The IonBox class will have:

• A constructor, IonBox(double width, double height). Legal coordinates for x will be between 0.0 and width; legal coordinates for y will be between 0.0 and height.
  
  
• A method void putIon(Ion ion) to put an ion in a particular starting location. When this is called, all the ions will move around to reach a new stable position.
  
  
• A method void putFixedIon(Ion ion) to put an ion in a particular location, and "glue" it there. When this is called, all the other ions will move around to reach a new stable position.
  
  
• A method void removeIon(Ion ion) to remove a particular ion. Again, this will cause the other ions to move around until they reach a new, stable position.
  
  
• A main method to allow the user to create an IonBox, place and remove Ions in it, and find out where they end up. After each change, it should also display the minimum, maximum, and average distance from each ion to its nearest neighbor.

Most importantly, write JUnit tests to convince me that your methods work, and that the ions reach a stable position as far from one another as possible. And follow all the "best practices" that we have been talking about, such as writing tests first, keeping methods short and single purpose, etc.

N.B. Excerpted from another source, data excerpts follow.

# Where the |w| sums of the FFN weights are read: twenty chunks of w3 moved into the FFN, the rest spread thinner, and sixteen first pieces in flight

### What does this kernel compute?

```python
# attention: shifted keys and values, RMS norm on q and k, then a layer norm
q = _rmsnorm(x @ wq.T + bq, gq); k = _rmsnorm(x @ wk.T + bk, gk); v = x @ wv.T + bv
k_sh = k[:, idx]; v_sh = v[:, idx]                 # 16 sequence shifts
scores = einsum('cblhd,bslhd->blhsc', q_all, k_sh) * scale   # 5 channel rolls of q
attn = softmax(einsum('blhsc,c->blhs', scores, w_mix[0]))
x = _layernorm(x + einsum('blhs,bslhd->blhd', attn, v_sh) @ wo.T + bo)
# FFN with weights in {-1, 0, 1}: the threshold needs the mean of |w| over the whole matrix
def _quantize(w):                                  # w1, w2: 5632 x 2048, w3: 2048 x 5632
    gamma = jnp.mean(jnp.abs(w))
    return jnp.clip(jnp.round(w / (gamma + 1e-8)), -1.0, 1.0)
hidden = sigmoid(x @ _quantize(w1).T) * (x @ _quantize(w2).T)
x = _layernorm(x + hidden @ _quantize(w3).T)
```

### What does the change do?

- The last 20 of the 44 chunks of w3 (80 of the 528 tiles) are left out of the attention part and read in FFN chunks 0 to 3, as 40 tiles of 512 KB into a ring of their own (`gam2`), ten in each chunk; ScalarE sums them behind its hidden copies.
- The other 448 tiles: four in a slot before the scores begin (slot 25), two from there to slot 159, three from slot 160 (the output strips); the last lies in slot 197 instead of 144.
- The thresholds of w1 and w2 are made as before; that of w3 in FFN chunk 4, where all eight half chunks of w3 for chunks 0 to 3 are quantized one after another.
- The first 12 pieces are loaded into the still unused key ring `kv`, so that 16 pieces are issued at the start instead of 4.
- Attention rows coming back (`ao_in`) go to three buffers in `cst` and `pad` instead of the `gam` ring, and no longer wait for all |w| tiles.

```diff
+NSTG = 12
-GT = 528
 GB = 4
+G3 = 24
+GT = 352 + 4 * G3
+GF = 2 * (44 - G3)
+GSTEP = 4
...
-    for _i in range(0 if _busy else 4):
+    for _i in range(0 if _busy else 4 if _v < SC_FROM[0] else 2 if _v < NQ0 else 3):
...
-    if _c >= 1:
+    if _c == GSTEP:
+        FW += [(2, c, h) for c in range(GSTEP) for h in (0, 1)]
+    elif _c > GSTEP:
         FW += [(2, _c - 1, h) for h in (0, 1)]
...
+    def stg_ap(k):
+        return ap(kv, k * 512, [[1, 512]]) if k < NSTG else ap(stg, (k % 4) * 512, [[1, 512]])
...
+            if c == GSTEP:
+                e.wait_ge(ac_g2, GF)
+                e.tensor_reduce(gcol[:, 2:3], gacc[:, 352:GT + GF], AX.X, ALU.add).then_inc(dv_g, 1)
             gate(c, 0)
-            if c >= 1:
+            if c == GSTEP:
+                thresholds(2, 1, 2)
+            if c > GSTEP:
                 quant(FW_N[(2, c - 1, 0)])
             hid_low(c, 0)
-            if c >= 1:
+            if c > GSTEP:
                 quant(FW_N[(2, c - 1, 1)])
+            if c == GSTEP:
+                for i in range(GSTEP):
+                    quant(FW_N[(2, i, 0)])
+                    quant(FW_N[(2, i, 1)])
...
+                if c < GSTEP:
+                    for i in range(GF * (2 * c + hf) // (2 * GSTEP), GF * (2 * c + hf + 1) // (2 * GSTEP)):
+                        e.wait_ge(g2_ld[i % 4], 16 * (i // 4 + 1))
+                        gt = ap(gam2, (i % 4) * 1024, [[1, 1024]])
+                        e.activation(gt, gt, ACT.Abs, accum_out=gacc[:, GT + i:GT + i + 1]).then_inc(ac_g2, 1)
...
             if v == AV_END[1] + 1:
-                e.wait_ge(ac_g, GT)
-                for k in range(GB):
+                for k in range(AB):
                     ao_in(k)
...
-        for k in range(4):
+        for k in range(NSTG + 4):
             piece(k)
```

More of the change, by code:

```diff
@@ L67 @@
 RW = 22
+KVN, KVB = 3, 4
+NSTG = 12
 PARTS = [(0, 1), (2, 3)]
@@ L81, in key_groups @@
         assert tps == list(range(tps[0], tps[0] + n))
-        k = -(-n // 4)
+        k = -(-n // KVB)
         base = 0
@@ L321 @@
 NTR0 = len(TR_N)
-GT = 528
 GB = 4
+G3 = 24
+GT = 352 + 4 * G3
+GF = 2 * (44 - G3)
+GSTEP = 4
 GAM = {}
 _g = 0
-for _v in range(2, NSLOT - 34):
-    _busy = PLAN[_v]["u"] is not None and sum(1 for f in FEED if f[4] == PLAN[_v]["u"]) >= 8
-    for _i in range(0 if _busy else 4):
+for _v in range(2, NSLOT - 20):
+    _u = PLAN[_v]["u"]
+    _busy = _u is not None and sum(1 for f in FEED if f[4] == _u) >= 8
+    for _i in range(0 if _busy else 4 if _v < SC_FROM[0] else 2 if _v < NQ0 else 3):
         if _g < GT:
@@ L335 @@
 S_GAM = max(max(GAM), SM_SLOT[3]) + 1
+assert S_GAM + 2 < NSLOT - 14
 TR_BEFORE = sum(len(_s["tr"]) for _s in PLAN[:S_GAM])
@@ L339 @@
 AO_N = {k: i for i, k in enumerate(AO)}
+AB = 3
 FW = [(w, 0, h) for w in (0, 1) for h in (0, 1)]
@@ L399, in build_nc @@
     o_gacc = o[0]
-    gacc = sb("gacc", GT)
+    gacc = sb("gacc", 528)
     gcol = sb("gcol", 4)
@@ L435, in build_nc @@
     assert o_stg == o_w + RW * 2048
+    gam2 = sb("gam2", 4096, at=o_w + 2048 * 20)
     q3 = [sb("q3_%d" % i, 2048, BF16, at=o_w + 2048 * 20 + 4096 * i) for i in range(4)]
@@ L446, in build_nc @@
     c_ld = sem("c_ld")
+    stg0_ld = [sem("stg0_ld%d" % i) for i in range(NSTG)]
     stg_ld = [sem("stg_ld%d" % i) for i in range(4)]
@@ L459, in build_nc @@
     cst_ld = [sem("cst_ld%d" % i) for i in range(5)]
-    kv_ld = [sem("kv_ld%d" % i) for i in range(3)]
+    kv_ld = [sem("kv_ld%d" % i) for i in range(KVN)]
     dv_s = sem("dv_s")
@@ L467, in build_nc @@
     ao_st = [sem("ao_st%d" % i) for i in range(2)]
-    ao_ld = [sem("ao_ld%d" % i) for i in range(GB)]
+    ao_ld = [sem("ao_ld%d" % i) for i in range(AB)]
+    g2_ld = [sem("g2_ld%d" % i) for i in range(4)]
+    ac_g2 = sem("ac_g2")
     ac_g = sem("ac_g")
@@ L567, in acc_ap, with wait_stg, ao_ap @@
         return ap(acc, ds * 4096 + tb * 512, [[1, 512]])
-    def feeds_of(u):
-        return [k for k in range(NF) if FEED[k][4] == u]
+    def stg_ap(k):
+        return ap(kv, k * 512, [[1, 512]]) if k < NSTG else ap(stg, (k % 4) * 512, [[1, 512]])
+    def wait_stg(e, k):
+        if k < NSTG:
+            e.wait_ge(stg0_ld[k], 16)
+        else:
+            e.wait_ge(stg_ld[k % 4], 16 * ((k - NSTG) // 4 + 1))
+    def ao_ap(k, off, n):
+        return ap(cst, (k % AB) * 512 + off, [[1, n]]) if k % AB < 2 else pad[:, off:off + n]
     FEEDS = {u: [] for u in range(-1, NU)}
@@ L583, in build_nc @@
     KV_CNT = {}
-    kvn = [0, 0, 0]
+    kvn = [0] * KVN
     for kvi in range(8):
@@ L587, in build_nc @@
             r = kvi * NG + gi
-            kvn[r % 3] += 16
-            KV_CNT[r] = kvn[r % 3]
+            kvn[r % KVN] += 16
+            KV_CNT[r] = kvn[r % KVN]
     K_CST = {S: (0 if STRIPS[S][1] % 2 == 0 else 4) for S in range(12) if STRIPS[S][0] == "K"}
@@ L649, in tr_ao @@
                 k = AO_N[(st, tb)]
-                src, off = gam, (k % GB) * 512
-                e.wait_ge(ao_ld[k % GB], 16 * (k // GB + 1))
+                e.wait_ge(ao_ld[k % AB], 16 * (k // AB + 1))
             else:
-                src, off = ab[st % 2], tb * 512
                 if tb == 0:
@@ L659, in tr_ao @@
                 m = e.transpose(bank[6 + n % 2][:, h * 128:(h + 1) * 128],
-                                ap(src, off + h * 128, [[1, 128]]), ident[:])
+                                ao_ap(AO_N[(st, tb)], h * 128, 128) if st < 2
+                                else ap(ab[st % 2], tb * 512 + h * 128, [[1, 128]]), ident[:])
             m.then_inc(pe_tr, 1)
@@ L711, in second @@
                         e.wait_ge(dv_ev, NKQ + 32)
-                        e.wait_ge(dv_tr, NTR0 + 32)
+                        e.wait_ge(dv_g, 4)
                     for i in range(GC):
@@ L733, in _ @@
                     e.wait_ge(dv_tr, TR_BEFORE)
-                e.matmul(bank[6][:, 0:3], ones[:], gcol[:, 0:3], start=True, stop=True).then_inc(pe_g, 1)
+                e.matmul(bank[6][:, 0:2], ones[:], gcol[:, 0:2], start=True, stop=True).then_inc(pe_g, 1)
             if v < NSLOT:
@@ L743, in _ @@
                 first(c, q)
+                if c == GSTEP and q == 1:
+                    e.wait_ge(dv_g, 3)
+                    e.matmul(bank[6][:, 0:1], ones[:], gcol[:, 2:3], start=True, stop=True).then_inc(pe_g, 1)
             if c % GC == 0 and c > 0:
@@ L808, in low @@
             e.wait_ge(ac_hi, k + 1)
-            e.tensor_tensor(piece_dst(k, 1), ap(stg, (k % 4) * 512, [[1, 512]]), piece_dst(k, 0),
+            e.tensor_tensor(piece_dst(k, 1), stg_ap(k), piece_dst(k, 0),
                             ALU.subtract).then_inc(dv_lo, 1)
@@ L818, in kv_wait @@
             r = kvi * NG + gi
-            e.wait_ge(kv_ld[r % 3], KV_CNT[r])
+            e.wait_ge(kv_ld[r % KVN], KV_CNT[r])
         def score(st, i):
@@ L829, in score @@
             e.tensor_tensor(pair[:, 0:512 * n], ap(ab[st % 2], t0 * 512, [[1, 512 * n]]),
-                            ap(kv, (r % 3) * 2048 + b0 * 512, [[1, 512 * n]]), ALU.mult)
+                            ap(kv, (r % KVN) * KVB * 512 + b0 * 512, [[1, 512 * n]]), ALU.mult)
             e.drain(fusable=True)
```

I'm leaving more unspecified in this assignment than in previous assignments. It's up to you to fill in the details. I do want the above methods, so that I can do a bit of my own testing.

Programming hints:

• Since you don't know how many ions there might be, keeping them in an array is not appropriate. An ArrayList<Ion> is like an array of ions, but can expand and shrink as needed. To declare one, you can use this syntax:
  
       ArrayList<Ion> myIonList = new ArrayList<Ion>();

The available ArrayList methods are described in java.util.ArrayList in the Java API.
  
  
• Also, in your JUnit testing, assertEquals(x, y) can't be used for doubles; you need to use assertEquals(x, y, delta), where delta tells how close together x and y need to be in order to be considered "approximately" equal.
  
  
• The main method should allow the user to add (or remove) ions one at a time, and see the results.
  
  
• You do not need:
  • Any kind of visual display. This is not a graphics assignment. The user should be informed where the ions end up, but you can do this by simply printing their coordinates.
  • JUnit tests for the main method. It is mostly concerned with interacting with the user--getting commands and printing results--it isn't appropriate to try to write JUnit tests for it.
  • Random numbers.
  • Fancy math.
    
    
• You can arrive at a "solution" by moving each ion a little bit in the direction it is most strongly "pushed," and doing this over and over again. You may need to experiment a bit. You may want to set a maximum distance that an ion can be pushed, and reduce this maximum distance a little bit each time. Don't be afraid to move the ions hundreds of times, if necessary.

Due date:

Thursday, November 1, before midnight. Turn in your program electronically, using Blackboard. (See my Instructions for Using Zip Files and Blackboard). Only assignments submitted via Blackboard will be accepted--do not send your program by email. The usual late penalty of 5 points per day (out of 100 points) will apply.